Extracted records:
------------

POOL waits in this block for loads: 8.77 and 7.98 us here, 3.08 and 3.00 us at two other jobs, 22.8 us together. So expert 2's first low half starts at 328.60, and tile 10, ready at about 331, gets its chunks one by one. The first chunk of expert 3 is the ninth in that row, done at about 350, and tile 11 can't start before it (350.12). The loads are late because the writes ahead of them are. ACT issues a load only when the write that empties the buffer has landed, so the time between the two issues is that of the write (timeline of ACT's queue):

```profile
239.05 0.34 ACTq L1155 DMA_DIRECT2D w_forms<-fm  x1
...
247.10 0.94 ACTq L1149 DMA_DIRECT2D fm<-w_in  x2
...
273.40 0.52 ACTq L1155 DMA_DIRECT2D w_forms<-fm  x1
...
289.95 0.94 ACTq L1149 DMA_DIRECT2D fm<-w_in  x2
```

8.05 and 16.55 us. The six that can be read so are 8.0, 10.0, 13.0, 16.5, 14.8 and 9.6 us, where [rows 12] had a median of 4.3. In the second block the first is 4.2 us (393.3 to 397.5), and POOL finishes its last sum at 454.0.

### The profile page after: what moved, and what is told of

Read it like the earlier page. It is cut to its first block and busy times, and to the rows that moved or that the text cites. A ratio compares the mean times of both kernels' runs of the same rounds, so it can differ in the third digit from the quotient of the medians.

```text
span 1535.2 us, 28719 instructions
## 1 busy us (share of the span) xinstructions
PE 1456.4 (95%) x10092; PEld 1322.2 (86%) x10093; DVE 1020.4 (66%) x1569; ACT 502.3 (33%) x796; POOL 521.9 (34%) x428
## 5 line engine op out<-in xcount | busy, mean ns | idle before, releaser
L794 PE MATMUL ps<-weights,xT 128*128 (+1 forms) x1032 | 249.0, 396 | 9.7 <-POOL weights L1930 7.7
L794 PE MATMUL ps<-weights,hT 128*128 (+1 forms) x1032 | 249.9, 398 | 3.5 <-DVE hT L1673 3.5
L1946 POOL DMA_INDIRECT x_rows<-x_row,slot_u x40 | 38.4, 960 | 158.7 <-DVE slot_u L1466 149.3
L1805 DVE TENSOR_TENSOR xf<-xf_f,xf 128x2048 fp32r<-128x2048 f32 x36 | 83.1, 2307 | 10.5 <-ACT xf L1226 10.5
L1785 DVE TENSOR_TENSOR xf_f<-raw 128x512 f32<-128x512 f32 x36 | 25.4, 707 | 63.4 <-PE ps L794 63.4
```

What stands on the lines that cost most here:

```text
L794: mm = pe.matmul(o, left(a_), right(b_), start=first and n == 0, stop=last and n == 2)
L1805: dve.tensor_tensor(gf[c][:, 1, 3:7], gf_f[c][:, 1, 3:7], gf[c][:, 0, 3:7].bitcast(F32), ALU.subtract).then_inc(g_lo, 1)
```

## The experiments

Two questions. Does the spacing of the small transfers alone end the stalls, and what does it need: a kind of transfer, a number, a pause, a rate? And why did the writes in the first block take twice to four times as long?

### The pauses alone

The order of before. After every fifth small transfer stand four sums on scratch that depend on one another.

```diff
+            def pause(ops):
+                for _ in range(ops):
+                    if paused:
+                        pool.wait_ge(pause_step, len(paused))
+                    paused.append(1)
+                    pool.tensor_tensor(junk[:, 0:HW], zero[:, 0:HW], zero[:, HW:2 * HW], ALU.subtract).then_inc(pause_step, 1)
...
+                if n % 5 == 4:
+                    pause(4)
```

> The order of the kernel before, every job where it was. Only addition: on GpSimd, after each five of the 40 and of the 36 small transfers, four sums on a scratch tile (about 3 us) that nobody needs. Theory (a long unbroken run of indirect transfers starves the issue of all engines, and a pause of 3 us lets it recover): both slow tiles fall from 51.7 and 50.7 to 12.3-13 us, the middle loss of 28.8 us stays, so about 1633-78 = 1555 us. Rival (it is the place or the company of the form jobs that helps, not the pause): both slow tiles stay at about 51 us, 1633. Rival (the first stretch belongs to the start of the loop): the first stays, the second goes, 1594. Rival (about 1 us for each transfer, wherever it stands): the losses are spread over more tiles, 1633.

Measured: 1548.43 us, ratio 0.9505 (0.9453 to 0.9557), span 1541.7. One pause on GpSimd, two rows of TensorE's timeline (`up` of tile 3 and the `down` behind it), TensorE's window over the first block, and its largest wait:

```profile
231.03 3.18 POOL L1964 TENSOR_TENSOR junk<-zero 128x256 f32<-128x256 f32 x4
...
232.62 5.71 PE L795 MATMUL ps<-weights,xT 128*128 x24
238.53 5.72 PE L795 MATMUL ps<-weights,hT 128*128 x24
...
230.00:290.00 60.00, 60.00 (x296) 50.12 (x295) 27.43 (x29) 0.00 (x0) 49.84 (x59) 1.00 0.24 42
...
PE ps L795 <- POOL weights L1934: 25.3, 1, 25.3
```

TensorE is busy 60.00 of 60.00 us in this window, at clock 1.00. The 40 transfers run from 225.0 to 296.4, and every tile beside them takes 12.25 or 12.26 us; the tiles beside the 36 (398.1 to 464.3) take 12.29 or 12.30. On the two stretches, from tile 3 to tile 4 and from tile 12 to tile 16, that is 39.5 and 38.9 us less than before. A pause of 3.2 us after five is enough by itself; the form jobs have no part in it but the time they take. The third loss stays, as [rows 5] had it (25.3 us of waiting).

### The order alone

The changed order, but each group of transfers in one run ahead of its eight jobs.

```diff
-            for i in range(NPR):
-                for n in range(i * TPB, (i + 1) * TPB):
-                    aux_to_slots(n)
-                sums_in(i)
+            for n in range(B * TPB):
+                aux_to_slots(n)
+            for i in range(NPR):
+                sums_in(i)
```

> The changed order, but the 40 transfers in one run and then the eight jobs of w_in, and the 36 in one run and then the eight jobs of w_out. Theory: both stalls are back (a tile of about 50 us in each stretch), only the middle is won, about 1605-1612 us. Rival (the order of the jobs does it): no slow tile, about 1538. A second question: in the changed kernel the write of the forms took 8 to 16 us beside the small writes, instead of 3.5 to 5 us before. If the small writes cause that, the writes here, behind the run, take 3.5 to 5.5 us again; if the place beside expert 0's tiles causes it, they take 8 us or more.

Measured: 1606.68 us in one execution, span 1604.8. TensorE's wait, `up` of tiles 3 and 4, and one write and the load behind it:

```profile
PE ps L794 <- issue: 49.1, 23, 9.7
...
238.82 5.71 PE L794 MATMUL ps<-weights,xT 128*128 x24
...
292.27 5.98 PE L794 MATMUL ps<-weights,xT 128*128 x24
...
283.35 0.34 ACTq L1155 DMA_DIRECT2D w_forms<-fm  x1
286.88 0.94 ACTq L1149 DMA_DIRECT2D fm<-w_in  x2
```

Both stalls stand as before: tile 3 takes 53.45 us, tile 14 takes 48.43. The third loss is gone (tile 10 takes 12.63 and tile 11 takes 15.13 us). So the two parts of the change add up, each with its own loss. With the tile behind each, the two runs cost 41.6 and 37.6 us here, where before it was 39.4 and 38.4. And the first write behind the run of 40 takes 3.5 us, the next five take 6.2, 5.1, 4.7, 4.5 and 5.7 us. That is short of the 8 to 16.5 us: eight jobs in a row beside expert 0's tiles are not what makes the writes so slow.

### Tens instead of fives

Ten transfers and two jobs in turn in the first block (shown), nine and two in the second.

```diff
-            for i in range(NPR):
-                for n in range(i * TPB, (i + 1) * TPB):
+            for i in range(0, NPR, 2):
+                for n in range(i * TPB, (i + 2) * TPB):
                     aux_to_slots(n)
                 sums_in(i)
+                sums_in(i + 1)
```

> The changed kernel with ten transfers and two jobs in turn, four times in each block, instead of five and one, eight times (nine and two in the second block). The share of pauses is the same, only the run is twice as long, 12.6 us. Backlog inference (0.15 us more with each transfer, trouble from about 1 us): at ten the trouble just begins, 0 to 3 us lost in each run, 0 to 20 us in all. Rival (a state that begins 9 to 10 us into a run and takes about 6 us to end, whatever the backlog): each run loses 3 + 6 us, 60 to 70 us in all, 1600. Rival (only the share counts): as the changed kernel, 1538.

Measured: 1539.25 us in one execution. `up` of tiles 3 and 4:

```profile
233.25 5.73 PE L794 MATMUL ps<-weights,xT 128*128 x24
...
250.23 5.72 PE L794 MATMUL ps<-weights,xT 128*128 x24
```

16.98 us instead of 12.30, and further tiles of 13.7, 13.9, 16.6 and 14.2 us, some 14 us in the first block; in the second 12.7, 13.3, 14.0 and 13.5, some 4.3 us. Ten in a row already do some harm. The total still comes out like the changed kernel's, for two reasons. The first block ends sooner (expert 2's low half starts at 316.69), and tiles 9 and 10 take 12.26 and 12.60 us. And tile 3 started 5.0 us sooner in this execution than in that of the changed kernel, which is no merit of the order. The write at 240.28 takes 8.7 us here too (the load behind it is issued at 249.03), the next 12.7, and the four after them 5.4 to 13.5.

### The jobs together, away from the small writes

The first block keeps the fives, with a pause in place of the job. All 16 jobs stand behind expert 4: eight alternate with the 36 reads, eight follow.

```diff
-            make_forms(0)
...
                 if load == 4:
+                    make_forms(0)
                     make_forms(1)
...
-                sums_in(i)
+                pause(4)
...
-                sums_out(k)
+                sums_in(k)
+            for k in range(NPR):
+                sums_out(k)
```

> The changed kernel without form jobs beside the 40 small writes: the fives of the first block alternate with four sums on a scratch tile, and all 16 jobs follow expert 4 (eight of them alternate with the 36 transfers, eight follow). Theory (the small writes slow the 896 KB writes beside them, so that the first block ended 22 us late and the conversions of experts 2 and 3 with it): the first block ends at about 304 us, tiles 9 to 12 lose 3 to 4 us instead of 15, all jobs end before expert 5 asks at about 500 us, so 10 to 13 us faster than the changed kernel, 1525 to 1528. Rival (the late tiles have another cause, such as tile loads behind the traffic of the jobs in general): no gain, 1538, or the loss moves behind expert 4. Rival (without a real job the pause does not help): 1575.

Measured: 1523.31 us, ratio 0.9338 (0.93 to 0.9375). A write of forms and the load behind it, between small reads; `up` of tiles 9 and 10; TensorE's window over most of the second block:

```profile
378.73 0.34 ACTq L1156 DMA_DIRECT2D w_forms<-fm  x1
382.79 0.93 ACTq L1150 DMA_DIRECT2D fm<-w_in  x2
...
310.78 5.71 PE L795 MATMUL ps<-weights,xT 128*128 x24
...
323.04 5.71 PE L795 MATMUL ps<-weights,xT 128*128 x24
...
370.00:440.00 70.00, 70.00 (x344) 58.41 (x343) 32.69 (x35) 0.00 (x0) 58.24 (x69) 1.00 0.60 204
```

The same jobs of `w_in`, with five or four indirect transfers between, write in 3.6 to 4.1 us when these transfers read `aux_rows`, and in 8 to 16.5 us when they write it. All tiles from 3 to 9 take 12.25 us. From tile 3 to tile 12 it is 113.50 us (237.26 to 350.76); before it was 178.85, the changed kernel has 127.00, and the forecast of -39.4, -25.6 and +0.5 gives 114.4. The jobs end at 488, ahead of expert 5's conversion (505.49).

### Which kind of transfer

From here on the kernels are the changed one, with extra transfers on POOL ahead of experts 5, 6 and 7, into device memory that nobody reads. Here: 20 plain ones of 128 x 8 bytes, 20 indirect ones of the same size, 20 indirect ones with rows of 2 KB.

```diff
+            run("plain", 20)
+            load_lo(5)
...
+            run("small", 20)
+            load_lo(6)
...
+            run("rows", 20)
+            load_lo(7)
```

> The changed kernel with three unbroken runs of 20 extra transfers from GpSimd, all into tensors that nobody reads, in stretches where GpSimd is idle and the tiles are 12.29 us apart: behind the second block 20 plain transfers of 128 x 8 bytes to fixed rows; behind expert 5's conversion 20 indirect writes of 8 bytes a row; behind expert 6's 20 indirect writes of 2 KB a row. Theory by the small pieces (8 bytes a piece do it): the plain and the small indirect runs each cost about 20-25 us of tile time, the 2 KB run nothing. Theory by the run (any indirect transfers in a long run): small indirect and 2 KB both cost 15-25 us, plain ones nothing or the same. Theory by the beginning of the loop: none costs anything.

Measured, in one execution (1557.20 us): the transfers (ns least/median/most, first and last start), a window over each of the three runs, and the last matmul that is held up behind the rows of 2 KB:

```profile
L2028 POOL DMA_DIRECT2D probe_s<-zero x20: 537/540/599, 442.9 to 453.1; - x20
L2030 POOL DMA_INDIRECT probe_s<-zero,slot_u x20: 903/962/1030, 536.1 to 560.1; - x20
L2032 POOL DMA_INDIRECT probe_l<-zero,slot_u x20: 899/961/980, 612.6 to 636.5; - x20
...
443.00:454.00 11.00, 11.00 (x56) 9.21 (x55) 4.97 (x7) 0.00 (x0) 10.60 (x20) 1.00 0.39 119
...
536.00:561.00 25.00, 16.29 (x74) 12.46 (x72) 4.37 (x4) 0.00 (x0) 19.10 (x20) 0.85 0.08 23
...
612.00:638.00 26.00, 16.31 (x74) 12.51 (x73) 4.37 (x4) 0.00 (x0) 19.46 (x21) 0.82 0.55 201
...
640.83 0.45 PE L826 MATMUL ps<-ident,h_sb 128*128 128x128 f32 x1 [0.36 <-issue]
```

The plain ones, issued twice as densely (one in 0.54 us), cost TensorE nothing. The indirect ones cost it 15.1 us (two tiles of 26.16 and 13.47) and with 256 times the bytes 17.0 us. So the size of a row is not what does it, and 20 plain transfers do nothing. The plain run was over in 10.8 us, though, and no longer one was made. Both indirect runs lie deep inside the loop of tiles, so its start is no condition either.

------------

(Instructions to follow):
Show the lines in the entries above that include the string "subtract".

(Written response):
L1805: dve.tensor_tensor(gf[c][:, 1, 3:7], gf_f[c][:, 1, 3:7], gf[c][:, 0, 3:7].bitcast(F32), ALU.subtract).then_inc(g_lo, 1)
+                    pool.tensor_tensor(junk[:, 0:HW], zero[:, 0:HW], zero[:, HW:2 * HW], ALU.subtract).then_inc(pause_step, 1)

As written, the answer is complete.